It is Easter Sunday and I can't sleep.
I could lie to you and tell you that I'm just too excited for a wonderful family filled day later and thats why I can't sleep, but that would be a big fat lie.
I've never been a good liar.
I can't sleep because I fell asleep earlier and now my body is awake. I want to sleep and I know I will be exhausted tomorrow but I just can't.
Being this awake sucks. Being sober sucks. Well, it sucks right now. People keep telling me it won't suck as much later on and that you'll experience a miracle. I'm not completely sold yet but I'm totally open to a miracle right now.
That would be the best fucking thing ever.

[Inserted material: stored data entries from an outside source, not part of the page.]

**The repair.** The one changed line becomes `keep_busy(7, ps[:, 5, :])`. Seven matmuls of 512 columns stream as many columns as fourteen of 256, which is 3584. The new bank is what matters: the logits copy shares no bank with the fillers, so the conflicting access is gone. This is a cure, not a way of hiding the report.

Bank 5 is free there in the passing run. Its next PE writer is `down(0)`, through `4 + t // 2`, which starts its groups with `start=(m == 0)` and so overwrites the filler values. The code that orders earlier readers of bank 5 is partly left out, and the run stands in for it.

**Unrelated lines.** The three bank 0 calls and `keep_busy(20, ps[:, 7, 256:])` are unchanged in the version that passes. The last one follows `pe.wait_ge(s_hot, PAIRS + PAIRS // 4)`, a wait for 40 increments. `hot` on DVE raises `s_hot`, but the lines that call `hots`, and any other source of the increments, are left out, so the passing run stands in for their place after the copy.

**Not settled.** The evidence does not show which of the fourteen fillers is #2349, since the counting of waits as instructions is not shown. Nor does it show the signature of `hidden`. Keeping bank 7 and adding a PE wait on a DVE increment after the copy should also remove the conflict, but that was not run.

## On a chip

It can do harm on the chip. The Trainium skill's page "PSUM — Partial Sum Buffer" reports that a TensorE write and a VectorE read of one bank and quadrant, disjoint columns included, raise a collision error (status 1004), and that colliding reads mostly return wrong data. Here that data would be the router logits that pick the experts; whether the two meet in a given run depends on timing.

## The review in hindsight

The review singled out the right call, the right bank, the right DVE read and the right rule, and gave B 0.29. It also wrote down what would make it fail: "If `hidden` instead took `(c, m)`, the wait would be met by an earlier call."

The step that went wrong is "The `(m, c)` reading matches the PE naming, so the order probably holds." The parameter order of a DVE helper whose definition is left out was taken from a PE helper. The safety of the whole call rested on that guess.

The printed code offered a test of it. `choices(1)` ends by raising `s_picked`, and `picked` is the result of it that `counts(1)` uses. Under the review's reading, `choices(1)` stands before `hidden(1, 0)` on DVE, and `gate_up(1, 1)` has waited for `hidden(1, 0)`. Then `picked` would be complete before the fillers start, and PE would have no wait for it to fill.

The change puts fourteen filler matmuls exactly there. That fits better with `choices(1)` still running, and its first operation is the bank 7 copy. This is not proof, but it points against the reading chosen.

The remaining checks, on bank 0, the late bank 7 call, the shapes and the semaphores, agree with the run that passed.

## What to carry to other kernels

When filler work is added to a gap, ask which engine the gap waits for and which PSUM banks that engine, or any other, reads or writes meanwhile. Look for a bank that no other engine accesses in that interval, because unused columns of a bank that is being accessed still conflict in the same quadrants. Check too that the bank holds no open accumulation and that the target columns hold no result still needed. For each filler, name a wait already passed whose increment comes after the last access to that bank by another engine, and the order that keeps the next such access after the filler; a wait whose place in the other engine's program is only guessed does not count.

A MIRACLE!!!
At least then I would know why or how and maybe even what for because the one thing thing that goes through my head when I can't sleep is how empty i feel.
I am eggless in almost every sense of the word.

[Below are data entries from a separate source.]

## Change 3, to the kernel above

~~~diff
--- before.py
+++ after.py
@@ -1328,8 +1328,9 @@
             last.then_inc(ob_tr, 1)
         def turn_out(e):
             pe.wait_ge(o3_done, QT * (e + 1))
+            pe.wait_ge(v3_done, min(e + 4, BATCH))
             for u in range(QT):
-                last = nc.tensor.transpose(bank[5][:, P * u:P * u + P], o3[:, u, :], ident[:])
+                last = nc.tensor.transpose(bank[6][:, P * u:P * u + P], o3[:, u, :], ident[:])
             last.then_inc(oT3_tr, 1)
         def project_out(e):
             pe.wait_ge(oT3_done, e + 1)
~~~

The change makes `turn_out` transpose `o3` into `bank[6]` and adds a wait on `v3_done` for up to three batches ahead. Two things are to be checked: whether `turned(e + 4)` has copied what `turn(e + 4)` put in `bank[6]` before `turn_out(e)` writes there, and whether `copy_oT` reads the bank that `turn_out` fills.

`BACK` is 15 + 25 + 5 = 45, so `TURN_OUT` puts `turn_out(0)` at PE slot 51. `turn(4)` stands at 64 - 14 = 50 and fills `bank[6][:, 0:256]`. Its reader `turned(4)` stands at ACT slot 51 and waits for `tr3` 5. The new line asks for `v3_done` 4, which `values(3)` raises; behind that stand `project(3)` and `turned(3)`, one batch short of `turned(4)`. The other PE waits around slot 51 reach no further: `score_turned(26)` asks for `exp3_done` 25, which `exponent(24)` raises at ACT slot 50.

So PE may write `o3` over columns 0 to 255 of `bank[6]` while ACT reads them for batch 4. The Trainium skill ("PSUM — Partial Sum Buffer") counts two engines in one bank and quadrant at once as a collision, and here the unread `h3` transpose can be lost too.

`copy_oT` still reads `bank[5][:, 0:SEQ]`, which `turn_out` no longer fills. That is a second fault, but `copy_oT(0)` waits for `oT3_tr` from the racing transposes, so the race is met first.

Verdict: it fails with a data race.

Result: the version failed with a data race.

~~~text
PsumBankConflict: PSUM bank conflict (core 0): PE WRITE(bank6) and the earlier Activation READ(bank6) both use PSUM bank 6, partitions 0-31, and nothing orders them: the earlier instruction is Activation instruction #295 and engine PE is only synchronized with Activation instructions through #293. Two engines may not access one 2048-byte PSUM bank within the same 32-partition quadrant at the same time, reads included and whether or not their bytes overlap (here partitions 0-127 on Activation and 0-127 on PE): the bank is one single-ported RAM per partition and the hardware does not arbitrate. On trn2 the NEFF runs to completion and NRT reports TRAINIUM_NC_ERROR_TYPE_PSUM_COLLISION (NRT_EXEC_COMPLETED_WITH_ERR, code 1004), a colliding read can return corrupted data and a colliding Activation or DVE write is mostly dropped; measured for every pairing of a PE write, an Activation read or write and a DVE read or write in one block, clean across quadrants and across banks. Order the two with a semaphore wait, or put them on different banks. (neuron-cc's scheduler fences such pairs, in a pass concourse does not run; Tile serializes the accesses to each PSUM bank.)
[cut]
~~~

I keep thinking about my childhood and easter egg hunts. It was simple back then and I miss that.
My mom loved getting us easter baskets. I used to wake up to a basket every year. It was wonderful and I long for those innocent moments of childhood.
The days of baskets of candy and crocheted frills on my socks. A special dress just for the day and then finally the hunt for all the glory.
No one tells you that when you grow up you'll have to look twice as hard for the "eggs", and they also don't tell you that the eggs are sometimes empty.
You may find the egg, but it may be empty, and thats the hardest part.
So, right now in this moment at my age I feel eggless.
My socks have no frills
My basket is empty and I am cold.
I miss my innocence and at times my eyes have seen more than they can handle.
You can't un-see things and you can't un-feel them either.
Growing up sucks and I feel like I should have done it sooner than this but I wasn't ready.
Some days I'm still not.
This may seem sad to you, but its not to me. Its reality and a part of the journey. Its personal to me, not private, but personal.
I'm beginning to think that adulthood is the ultimate adventure.
To that I smile.
Because of that I know that I won't be eggless forever. The basket will fill up for me again someday.
Maybe not with colorful eggs and candy but with other joys and hopefully love.
I'm hopeful most of all for that.
Any kind of love, because after all eggs are eggs and love is love.
Maggie I miss you more than I can say and I cry more than anyone knows because you're gone. Thank you for all those easter baskets.
Where am I going with this?
I don't know, but I now know that I need to go fill up my basket.
I don't need to be Easter Eggless anymore.